Solution is more efficient councils: try the examples of Westminster and Chelsea, or Wandsworth for services well up to the norm at a much lower than average cost.
How would it add a layer, it would take away a layer of bureaucracy.

It would of course mean a few people working for the local council will have to get jobs. :D
 
#14
MSI64 said:
So I pay for Me, my wife and my son even though we use the same amount of utilities as a single person??
If your wife son and you use the same as a single person you would pay the same, if you produce extra waste, and call the police when your cat goes missing you would pay more.

Simple. :D
 
#15
So you don't use the pavements or road surfaces, will not go out after the lampposts come on, will never age and want a bus pass, meals on wheels or other care, you're going to opt out of the electoral register (but then you couldn't go in to a polling station anyhow), nor will you ever have to register a death or seek planning permission.

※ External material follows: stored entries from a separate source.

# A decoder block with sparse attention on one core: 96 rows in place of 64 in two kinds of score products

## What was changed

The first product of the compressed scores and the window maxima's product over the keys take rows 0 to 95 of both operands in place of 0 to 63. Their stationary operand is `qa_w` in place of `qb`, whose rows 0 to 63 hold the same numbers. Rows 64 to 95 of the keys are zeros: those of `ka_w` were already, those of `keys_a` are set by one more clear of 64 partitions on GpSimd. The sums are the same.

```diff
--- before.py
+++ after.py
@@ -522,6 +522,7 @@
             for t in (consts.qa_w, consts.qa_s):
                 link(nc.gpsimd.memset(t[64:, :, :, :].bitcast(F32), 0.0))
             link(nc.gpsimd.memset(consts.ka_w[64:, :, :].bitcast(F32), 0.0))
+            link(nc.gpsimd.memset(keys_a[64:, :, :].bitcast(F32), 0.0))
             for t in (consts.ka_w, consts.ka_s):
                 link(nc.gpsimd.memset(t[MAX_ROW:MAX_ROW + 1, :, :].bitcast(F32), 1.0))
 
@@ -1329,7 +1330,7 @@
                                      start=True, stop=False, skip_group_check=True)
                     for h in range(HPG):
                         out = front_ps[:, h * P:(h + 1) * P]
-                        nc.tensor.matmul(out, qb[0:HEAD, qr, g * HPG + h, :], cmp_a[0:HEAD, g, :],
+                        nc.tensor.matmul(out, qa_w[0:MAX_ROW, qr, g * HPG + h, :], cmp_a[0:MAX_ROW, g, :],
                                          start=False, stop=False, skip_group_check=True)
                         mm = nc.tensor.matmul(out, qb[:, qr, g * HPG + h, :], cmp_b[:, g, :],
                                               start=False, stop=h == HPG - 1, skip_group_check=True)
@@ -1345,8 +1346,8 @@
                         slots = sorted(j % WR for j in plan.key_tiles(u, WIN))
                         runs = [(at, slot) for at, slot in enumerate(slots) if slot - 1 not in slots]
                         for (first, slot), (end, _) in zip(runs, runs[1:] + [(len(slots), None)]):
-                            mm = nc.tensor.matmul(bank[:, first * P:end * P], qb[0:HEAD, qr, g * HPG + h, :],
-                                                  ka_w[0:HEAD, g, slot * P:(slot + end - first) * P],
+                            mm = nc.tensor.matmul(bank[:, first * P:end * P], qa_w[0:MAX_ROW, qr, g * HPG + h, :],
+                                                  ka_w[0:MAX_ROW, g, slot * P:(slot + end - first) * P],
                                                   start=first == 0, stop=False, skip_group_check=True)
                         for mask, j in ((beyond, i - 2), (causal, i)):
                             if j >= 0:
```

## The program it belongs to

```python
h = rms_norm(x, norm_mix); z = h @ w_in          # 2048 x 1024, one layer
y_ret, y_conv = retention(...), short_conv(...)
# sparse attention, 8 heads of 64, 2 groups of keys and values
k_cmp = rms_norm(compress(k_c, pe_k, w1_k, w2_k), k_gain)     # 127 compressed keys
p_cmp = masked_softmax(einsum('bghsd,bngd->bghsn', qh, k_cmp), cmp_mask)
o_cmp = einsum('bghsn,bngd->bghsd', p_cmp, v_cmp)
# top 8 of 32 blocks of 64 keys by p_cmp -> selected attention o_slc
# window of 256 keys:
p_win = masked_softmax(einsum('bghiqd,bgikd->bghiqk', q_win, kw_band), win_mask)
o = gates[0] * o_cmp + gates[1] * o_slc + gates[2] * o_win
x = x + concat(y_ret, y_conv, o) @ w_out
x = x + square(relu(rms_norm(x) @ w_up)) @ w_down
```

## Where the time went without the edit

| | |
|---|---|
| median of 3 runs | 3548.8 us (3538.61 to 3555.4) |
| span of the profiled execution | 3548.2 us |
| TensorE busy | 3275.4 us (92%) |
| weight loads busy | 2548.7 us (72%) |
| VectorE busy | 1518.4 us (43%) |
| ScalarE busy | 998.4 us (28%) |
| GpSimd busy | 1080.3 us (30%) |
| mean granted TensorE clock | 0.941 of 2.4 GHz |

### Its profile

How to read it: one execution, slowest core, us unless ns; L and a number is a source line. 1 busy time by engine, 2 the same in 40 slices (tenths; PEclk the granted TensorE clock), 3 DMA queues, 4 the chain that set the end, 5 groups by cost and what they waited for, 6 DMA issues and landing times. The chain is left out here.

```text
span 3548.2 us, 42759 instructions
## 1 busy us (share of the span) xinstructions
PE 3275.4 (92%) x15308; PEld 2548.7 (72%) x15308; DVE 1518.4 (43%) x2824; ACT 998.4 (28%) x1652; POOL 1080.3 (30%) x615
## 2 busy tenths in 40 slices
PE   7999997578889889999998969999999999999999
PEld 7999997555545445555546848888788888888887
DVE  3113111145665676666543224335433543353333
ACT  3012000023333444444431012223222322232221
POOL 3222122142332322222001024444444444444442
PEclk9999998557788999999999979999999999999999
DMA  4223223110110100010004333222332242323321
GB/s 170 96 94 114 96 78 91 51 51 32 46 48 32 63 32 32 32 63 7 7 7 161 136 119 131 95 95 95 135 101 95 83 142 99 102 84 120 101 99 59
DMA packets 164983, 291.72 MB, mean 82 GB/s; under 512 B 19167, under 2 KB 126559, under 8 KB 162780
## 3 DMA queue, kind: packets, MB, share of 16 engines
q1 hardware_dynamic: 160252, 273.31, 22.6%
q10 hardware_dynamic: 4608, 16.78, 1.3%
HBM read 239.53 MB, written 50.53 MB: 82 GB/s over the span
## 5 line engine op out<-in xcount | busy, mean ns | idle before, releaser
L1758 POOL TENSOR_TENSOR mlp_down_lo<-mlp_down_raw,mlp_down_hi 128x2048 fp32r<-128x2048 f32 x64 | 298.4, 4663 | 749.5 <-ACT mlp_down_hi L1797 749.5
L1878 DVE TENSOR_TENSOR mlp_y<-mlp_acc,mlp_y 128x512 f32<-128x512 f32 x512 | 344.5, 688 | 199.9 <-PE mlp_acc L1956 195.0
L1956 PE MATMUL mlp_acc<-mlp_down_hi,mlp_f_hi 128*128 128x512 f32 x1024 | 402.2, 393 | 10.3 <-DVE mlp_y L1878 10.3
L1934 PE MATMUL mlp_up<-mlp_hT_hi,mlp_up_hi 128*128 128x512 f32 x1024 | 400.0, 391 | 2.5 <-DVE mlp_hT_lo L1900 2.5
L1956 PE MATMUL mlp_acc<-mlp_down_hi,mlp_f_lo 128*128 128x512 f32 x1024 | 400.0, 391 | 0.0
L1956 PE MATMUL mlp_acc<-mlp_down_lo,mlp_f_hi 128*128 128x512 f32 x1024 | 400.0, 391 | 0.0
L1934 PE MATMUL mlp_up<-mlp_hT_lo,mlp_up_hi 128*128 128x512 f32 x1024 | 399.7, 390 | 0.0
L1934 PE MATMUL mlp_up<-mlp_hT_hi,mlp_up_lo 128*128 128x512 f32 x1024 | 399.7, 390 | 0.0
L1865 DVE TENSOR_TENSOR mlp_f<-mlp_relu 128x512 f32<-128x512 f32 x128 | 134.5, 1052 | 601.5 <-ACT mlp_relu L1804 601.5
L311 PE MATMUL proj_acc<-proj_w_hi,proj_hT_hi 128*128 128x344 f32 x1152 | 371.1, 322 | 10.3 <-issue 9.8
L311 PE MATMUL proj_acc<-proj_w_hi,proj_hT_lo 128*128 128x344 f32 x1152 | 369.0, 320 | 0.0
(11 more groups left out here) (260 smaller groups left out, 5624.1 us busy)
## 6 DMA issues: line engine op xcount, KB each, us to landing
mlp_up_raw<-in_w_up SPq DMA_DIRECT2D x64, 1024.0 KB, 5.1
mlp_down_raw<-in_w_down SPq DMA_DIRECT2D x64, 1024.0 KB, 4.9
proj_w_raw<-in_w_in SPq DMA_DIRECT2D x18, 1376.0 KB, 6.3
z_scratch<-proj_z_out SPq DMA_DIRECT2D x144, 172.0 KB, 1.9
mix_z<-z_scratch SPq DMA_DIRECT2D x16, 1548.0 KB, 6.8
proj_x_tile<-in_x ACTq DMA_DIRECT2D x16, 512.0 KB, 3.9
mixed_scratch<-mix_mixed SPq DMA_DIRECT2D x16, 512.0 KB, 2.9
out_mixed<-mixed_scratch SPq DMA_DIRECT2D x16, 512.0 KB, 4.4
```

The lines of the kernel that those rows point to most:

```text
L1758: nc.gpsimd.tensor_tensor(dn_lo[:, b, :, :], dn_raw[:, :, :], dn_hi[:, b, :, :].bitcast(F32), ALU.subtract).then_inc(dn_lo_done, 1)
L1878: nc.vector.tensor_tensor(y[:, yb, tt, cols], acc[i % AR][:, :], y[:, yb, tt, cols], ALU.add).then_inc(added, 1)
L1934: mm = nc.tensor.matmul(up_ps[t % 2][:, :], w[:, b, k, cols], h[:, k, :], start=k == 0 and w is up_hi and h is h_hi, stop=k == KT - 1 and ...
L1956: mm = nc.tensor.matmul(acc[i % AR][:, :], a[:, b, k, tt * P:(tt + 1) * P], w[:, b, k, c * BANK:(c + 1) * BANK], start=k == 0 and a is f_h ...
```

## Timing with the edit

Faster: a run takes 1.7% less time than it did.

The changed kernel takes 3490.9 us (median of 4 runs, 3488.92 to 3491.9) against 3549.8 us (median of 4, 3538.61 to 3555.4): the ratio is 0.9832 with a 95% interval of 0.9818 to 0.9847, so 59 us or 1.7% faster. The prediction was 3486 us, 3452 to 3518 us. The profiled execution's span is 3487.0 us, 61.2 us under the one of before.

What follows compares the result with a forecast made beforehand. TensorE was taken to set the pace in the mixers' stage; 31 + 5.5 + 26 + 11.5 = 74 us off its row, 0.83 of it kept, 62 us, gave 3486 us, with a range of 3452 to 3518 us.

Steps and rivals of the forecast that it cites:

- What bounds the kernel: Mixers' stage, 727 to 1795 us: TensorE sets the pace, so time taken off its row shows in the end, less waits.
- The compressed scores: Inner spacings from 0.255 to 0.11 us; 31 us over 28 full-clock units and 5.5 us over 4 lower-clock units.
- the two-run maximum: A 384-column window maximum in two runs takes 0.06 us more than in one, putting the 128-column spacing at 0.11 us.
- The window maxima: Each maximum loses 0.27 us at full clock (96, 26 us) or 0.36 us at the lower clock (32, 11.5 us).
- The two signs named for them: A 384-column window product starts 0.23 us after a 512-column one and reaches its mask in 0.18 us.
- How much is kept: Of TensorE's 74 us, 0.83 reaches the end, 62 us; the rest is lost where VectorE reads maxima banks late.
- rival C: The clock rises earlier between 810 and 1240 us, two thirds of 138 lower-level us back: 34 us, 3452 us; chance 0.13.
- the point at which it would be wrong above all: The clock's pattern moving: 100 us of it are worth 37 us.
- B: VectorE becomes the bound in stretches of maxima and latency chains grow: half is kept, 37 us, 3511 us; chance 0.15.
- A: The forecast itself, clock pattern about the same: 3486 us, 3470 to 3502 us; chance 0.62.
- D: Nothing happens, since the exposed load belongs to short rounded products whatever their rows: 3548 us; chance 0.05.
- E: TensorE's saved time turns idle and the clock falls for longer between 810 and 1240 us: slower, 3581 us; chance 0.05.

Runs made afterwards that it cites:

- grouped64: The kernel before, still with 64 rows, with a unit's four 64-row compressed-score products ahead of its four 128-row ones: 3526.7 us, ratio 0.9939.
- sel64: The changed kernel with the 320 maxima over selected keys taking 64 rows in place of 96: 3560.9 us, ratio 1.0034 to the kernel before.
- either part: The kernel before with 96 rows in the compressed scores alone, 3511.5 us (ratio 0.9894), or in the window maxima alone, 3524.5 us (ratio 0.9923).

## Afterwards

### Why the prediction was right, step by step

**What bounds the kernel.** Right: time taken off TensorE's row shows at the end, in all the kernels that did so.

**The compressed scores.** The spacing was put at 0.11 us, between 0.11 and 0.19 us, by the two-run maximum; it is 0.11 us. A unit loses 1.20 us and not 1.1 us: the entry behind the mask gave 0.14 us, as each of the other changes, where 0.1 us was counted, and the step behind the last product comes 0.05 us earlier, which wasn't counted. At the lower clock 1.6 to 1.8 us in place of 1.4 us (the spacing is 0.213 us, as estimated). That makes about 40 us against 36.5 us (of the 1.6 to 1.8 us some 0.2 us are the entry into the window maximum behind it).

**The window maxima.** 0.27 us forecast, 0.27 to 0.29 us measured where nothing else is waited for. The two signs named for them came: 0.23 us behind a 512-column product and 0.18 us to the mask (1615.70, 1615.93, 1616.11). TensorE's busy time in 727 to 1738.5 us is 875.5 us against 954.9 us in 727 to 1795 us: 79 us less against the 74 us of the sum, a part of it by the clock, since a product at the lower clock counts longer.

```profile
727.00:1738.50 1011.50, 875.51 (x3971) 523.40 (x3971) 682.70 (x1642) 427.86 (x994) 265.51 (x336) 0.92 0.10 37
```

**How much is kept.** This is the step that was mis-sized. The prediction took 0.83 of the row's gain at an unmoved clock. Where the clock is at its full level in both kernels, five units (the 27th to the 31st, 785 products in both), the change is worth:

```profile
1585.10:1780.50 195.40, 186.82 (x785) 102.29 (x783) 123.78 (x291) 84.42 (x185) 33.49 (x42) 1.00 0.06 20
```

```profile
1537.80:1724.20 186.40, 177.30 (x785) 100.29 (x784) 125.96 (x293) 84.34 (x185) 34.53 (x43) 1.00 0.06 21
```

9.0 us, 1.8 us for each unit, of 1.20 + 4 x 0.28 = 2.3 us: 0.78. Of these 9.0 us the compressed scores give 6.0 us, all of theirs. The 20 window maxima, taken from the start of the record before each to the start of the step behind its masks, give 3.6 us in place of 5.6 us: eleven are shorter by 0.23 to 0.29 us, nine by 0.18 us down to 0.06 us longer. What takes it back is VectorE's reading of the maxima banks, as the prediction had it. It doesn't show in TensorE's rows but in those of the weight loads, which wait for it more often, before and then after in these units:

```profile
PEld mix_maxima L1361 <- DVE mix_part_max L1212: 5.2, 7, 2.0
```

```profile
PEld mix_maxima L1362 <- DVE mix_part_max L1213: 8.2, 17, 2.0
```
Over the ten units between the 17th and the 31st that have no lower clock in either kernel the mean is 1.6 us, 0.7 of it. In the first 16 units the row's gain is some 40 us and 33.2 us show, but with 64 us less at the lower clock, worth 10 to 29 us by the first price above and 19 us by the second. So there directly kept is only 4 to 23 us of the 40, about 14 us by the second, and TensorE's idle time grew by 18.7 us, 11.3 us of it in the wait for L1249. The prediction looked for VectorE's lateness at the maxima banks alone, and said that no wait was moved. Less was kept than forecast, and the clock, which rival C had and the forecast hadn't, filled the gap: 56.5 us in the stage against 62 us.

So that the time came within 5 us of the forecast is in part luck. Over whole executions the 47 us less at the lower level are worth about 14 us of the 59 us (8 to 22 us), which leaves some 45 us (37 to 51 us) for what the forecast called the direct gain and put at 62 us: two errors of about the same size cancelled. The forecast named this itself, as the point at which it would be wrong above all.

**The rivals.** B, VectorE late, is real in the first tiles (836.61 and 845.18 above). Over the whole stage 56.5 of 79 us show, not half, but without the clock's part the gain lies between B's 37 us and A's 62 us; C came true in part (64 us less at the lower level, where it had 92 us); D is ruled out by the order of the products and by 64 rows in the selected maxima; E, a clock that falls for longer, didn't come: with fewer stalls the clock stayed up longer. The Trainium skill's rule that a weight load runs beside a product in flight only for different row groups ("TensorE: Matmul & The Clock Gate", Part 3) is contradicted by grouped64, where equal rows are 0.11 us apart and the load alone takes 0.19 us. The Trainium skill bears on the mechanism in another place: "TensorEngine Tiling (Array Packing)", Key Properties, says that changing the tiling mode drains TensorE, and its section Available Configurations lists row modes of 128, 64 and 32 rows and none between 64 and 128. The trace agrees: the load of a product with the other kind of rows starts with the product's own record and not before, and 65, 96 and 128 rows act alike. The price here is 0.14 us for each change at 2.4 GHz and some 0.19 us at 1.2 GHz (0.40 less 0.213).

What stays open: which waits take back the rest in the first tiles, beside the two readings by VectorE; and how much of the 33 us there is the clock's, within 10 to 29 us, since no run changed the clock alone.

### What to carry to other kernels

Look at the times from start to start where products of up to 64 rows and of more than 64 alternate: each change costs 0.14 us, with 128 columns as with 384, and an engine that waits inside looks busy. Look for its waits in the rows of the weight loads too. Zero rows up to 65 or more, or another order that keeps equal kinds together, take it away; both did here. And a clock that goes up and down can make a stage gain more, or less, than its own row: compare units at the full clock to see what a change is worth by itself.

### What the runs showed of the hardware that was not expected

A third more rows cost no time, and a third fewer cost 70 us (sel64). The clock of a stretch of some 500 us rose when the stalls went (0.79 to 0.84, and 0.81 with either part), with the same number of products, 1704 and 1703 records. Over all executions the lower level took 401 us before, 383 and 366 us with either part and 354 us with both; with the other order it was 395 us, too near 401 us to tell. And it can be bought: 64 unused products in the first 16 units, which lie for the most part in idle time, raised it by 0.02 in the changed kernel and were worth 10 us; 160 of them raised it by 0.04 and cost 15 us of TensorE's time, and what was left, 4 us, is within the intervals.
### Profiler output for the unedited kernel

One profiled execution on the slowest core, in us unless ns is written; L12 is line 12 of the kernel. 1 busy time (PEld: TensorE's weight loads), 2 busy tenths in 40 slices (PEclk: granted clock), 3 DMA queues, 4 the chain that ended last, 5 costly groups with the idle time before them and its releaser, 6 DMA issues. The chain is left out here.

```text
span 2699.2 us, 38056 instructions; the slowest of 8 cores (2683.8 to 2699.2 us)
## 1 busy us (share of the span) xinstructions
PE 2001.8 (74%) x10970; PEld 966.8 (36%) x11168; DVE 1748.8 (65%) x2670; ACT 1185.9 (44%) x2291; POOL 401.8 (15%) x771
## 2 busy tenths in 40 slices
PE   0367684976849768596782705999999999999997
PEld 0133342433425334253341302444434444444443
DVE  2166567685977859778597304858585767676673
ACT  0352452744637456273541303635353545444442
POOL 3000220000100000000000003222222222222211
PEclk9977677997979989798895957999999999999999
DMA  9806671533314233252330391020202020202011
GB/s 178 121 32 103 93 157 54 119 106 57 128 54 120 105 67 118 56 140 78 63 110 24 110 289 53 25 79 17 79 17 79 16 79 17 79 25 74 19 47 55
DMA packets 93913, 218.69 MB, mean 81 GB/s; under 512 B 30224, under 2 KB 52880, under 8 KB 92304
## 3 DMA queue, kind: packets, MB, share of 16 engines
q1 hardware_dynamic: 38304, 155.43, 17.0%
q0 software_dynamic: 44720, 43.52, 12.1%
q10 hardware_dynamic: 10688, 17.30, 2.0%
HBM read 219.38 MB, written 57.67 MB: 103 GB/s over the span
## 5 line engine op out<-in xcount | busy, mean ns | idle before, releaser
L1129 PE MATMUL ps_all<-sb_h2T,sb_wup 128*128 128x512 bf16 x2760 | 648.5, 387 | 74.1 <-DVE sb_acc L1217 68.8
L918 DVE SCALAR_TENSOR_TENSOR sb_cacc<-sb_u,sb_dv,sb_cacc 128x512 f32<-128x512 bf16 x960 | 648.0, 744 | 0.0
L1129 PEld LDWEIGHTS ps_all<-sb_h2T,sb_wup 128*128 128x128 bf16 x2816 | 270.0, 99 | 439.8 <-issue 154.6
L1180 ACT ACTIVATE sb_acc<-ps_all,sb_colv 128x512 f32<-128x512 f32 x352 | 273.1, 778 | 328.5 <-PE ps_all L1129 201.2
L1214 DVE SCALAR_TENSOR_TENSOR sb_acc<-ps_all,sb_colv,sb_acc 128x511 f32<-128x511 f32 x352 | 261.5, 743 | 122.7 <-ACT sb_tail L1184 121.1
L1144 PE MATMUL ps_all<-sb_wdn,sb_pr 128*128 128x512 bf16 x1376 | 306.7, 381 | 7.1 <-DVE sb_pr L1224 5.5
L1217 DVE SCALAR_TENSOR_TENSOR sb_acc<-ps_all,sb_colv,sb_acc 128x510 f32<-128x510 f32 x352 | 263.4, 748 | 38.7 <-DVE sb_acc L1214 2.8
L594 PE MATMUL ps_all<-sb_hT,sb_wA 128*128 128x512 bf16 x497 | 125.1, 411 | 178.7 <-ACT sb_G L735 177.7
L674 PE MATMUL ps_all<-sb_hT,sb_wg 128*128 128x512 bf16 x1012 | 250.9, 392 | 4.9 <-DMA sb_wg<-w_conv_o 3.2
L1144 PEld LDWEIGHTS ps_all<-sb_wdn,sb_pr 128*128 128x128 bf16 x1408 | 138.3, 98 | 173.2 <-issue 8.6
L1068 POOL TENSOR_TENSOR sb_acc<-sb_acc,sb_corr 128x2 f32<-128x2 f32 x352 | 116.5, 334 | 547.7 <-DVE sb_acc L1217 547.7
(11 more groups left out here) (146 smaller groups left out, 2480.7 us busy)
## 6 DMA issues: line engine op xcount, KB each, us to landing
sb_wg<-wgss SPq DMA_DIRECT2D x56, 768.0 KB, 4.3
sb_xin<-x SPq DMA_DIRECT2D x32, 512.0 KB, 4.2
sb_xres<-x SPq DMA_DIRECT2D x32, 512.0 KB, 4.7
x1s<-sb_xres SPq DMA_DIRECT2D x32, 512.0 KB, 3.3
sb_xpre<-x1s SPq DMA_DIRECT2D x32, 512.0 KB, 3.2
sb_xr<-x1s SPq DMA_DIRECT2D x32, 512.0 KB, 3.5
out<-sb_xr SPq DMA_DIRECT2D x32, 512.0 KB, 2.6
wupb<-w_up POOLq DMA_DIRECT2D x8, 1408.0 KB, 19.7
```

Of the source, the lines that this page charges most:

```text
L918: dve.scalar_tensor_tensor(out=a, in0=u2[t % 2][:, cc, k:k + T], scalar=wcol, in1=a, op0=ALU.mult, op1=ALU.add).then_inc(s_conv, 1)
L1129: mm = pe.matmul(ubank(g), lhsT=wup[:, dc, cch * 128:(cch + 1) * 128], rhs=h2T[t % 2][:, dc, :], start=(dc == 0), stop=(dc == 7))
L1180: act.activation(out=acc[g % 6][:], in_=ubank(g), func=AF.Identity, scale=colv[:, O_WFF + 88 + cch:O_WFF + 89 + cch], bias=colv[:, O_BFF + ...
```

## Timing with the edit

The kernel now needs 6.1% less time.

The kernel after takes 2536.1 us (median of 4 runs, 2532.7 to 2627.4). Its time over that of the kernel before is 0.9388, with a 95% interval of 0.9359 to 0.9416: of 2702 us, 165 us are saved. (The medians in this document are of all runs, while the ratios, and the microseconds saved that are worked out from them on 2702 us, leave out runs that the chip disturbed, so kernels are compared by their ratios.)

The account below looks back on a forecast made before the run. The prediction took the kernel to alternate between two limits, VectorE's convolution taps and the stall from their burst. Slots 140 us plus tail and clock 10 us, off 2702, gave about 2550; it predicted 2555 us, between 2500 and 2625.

You will howver be able to continue with the schools as most of the funding for young people's services comes from the quota already.
 
#16
vampangua said:
So you don't use the pavements or road surfaces, will not go out after the lampposts come on, will never age and want a bus pass, meals on wheels or other care, you're going to opt out of the electoral register (but then you couldn't go in to a polling station anyhow), nor will you ever have to register a death or seek planning permission. You will howver be able to continue with the schools as most of the funding for young people's services comes from the quota already.
1)Road tax.

2)See above about things not covered coming out of the central pot.
 
#17
mark1234 said:
MSI64 said:
So I pay for Me, my wife and my son even though we use the same amount of utilities as a single person??
If your wife son and you use the same as a single person you would pay the same, if you produce extra waste, and call the police when your cat goes missing you would pay more.

Simple. :D
Sorry was answering the post from demmashoes
 
#18
Why not replace it with a system where local government simply collects a yearly tariff for each residential property based on the nominal rental value of that property. And that money is ploughed into local infrastructure by local government on the old Tory principle that it is far more accountable than distant Westminster.

I know we could call it The Rates. Catchy isn't it.
 
#20
But who would run them? Are your potholes or broken lamppost to be reported to central Govt? Will it take fewer people to physically issue bus passes, and will the data be safer in Whitehall? Who will run the Registey Office? Process planning applications etc? Who would really get the push? A few posts might move from you council to a new Govt Dept (which will be housed where?) And how much additional work will be required to bid for central funds, set targets, follow latest policy fads on accountability etc? I see your aim; efficiency at the local level: but the proposed means - mass centralization - is not the answer.

I know schools aren't your thing, but the example of changing the relationship to the centre of locally provided services in education has had a mixed reaction at best and had not produced savings.